◆ What is being asked:
With the line containing "is copied from" as the start and the line containing "scatter index repeats." as the end, transcribe that span of the entries below exactly, including both.

── Dataset records ──

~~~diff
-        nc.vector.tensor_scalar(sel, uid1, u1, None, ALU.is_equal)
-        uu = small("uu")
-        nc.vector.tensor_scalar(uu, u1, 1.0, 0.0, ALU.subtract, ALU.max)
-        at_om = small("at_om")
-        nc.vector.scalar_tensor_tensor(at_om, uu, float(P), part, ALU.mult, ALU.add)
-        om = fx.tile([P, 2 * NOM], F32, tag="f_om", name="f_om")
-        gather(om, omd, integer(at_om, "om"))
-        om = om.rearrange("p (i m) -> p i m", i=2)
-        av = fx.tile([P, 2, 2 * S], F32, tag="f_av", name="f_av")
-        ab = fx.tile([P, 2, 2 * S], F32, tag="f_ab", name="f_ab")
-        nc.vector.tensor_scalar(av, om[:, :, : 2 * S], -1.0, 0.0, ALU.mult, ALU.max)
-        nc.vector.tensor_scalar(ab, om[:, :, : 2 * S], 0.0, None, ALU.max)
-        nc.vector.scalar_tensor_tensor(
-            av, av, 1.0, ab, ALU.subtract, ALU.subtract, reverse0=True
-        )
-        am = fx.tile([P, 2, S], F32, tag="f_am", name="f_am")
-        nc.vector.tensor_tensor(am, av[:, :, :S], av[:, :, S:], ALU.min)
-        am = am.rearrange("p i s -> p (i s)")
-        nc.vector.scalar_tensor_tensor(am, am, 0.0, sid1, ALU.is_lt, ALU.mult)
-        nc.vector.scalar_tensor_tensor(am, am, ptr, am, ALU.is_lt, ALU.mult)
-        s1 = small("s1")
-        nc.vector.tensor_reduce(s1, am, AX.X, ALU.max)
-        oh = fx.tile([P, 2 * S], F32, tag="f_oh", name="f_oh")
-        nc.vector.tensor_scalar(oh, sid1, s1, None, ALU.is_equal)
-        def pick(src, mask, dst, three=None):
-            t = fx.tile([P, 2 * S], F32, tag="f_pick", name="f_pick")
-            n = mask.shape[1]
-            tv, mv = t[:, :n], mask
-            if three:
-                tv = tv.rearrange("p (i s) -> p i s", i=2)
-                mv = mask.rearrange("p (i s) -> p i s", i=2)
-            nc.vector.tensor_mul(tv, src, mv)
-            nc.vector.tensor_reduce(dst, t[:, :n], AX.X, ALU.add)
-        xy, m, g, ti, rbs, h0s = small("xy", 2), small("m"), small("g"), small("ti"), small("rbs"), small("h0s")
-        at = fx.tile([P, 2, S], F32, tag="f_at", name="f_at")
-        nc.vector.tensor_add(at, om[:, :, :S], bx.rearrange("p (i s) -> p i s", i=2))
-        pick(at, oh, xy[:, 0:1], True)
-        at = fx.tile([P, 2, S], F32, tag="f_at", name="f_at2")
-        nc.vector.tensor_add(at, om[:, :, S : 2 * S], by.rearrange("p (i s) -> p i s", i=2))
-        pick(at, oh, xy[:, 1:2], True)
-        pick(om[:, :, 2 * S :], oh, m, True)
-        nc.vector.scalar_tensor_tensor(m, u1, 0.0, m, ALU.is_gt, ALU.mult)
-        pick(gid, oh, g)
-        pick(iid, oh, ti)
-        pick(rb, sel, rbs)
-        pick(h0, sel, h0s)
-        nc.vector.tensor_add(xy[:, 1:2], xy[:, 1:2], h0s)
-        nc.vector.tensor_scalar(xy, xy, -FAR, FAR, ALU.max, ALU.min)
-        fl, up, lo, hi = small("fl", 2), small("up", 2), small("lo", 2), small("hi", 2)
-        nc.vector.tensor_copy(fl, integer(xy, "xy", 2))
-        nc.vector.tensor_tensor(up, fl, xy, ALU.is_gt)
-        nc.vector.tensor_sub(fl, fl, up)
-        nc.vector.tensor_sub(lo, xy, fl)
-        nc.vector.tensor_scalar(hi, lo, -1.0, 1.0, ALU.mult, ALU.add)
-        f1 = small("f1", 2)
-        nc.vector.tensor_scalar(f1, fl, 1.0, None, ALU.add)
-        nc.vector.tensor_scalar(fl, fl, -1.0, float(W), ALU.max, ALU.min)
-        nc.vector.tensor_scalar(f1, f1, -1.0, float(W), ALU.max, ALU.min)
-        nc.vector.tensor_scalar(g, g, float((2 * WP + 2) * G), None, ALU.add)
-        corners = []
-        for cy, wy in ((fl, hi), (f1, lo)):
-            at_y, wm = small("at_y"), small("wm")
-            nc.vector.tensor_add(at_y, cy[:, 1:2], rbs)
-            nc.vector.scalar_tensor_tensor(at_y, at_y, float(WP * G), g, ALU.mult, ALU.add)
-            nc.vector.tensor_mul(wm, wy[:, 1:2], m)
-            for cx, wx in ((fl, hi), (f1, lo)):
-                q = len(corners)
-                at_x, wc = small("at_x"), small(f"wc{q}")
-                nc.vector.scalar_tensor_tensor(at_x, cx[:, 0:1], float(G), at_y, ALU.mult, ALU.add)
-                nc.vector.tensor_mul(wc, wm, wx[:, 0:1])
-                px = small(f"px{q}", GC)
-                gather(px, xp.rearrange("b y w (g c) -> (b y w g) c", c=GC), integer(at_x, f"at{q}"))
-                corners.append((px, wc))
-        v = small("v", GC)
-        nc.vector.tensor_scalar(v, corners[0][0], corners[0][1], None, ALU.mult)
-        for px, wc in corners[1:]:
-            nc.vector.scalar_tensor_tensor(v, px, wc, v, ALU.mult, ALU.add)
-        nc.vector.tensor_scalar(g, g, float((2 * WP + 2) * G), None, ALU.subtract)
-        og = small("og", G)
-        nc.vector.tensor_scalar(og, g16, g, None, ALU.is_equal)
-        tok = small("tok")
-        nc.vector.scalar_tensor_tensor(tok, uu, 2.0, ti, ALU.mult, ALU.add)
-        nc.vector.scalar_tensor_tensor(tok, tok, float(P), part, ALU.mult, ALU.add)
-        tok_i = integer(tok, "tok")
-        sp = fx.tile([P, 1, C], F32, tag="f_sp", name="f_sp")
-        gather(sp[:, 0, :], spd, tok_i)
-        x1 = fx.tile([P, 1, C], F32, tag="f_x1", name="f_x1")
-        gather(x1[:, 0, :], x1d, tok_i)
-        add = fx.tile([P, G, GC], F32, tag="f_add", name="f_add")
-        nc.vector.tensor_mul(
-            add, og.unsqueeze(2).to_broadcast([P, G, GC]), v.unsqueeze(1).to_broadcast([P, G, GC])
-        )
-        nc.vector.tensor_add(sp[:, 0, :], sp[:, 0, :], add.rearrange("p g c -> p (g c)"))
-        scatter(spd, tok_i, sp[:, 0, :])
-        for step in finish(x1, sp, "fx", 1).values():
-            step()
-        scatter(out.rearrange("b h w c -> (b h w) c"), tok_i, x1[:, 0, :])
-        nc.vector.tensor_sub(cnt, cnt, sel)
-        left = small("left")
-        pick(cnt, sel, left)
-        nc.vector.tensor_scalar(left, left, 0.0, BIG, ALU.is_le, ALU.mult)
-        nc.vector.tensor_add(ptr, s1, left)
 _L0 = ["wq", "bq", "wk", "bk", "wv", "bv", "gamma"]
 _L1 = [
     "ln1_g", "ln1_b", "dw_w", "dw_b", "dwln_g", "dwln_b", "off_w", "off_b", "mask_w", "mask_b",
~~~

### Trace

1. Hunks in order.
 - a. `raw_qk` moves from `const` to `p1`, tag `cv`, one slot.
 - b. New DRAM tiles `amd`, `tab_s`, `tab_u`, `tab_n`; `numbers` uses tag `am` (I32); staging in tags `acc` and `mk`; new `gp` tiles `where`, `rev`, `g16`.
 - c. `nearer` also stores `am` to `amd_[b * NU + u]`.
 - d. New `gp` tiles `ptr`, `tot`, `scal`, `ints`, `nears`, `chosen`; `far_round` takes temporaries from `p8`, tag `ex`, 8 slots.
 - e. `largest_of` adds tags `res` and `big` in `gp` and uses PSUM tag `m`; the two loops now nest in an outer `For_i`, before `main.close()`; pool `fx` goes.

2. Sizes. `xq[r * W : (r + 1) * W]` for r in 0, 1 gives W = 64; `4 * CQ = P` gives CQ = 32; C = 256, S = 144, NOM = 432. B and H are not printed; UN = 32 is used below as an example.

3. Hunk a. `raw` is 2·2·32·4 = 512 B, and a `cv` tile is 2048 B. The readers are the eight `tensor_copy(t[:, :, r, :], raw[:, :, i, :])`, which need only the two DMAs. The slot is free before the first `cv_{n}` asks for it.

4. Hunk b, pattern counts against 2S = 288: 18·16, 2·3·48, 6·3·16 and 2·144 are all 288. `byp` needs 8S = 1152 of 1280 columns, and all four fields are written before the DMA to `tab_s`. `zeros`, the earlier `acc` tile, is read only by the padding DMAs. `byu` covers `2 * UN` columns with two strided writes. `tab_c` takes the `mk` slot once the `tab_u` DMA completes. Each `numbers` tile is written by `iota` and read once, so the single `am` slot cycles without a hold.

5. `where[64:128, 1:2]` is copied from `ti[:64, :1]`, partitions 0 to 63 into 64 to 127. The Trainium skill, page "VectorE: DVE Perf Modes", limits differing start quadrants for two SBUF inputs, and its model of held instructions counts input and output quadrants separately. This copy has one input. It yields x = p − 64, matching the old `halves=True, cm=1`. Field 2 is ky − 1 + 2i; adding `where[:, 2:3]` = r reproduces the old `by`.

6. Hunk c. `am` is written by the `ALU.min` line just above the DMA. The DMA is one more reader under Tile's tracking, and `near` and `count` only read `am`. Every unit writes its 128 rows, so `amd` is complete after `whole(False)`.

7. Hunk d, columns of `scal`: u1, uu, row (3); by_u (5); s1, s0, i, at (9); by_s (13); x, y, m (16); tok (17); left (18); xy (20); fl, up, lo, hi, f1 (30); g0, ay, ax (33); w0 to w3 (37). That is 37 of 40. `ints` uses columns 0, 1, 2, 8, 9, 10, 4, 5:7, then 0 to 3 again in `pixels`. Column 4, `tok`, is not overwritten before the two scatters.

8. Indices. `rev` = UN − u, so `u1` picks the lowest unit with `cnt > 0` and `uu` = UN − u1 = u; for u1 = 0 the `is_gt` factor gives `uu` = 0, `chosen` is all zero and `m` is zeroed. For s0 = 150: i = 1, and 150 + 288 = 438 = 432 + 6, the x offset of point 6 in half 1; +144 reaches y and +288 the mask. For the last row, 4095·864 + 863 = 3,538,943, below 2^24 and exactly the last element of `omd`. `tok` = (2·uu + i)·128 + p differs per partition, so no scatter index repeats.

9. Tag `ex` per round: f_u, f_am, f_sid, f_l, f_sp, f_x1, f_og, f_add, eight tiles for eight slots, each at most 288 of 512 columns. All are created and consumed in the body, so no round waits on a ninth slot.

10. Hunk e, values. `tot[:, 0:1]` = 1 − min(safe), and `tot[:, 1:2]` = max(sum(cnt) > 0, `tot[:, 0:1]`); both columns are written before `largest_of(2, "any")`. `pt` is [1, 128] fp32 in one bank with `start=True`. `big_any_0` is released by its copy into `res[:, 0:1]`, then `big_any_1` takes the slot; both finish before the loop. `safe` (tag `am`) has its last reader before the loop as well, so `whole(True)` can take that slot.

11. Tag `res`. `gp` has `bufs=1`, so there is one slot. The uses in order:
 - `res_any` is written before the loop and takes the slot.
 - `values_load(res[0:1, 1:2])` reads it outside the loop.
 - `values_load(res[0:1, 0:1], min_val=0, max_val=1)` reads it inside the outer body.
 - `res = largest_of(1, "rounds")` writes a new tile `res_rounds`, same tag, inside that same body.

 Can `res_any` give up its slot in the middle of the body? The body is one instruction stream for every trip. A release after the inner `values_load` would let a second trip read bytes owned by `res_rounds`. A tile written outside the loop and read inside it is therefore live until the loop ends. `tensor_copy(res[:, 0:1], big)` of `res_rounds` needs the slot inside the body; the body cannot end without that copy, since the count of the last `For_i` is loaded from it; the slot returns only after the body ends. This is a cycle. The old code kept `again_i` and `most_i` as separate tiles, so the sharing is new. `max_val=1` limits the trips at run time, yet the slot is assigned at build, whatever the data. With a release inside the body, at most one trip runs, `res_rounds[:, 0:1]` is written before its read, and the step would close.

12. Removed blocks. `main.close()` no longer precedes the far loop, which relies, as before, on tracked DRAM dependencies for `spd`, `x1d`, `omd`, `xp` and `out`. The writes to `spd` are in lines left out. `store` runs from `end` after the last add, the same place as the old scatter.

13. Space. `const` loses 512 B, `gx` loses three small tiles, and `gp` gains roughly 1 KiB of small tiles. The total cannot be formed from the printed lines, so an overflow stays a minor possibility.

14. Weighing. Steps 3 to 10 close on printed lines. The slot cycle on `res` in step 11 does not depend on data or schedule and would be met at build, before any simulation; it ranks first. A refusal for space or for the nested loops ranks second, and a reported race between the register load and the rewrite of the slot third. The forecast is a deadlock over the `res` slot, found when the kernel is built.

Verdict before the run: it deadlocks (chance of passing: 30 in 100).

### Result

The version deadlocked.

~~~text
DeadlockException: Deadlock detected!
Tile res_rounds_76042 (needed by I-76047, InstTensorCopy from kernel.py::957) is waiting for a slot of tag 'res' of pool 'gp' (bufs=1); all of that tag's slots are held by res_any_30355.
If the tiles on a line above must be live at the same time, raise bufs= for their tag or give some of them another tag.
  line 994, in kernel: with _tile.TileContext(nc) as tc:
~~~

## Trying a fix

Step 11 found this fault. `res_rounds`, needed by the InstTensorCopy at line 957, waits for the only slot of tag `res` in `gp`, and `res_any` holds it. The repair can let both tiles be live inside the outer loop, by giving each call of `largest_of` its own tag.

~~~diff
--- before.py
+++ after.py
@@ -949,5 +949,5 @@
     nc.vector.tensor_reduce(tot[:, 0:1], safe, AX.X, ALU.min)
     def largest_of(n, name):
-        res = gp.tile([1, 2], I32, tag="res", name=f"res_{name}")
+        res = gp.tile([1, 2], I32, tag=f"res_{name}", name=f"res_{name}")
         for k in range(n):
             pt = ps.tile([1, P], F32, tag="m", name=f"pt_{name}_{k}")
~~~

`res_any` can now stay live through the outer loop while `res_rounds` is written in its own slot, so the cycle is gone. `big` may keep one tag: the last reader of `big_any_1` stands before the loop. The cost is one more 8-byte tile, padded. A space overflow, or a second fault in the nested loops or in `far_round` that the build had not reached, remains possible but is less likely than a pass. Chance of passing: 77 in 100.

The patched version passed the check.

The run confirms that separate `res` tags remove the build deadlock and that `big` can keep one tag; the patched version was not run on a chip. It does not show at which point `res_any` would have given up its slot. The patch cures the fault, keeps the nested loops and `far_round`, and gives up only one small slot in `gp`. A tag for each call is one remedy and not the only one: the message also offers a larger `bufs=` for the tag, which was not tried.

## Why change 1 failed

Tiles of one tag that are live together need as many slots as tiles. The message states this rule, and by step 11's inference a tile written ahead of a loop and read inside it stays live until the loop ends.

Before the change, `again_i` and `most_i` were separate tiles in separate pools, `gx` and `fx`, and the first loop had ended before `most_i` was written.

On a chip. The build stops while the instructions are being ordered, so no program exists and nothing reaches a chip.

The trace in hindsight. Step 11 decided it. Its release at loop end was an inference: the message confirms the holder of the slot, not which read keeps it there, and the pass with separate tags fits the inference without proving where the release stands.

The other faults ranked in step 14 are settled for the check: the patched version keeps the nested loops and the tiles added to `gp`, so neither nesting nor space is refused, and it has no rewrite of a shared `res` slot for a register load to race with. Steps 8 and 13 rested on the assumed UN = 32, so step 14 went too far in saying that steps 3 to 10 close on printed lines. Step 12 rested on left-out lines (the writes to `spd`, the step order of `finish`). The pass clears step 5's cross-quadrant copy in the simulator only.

───

◆ Exercise result:
5. `where[64:128, 1:2]` is copied from `ti[:64, :1]`, partitions 0 to 63 into 64 to 127. The Trainium skill, page "VectorE: DVE Perf Modes", limits differing start quadrants for two SBUF inputs, and its model of held instructions counts input and output quadrants separately. This copy has one input. It yields x = p − 64, matching the old `halves=True, cm=1`. Field 2 is ky − 1 + 2i; adding `where[:, 2:3]` = r reproduces the old `by`.

6. Hunk c. `am` is written by the `ALU.min` line just above the DMA. The DMA is one more reader under Tile's tracking, and `near` and `count` only read `am`. Every unit writes its 128 rows, so `amd` is complete after `whole(False)`.

7. Hunk d, columns of `scal`: u1, uu, row (3); by_u (5); s1, s0, i, at (9); by_s (13); x, y, m (16); tok (17); left (18); xy (20); fl, up, lo, hi, f1 (30); g0, ay, ax (33); w0 to w3 (37). That is 37 of 40. `ints` uses columns 0, 1, 2, 8, 9, 10, 4, 5:7, then 0 to 3 again in `pixels`. Column 4, `tok`, is not overwritten before the two scatters.

8. Indices. `rev` = UN − u, so `u1` picks the lowest unit with `cnt > 0` and `uu` = UN − u1 = u; for u1 = 0 the `is_gt` factor gives `uu` = 0, `chosen` is all zero and `m` is zeroed. For s0 = 150: i = 1, and 150 + 288 = 438 = 432 + 6, the x offset of point 6 in half 1; +144 reaches y and +288 the mask. For the last row, 4095·864 + 863 = 3,538,943, below 2^24 and exactly the last element of `omd`. `tok` = (2·uu + i)·128 + p differs per partition, so no scatter index repeats.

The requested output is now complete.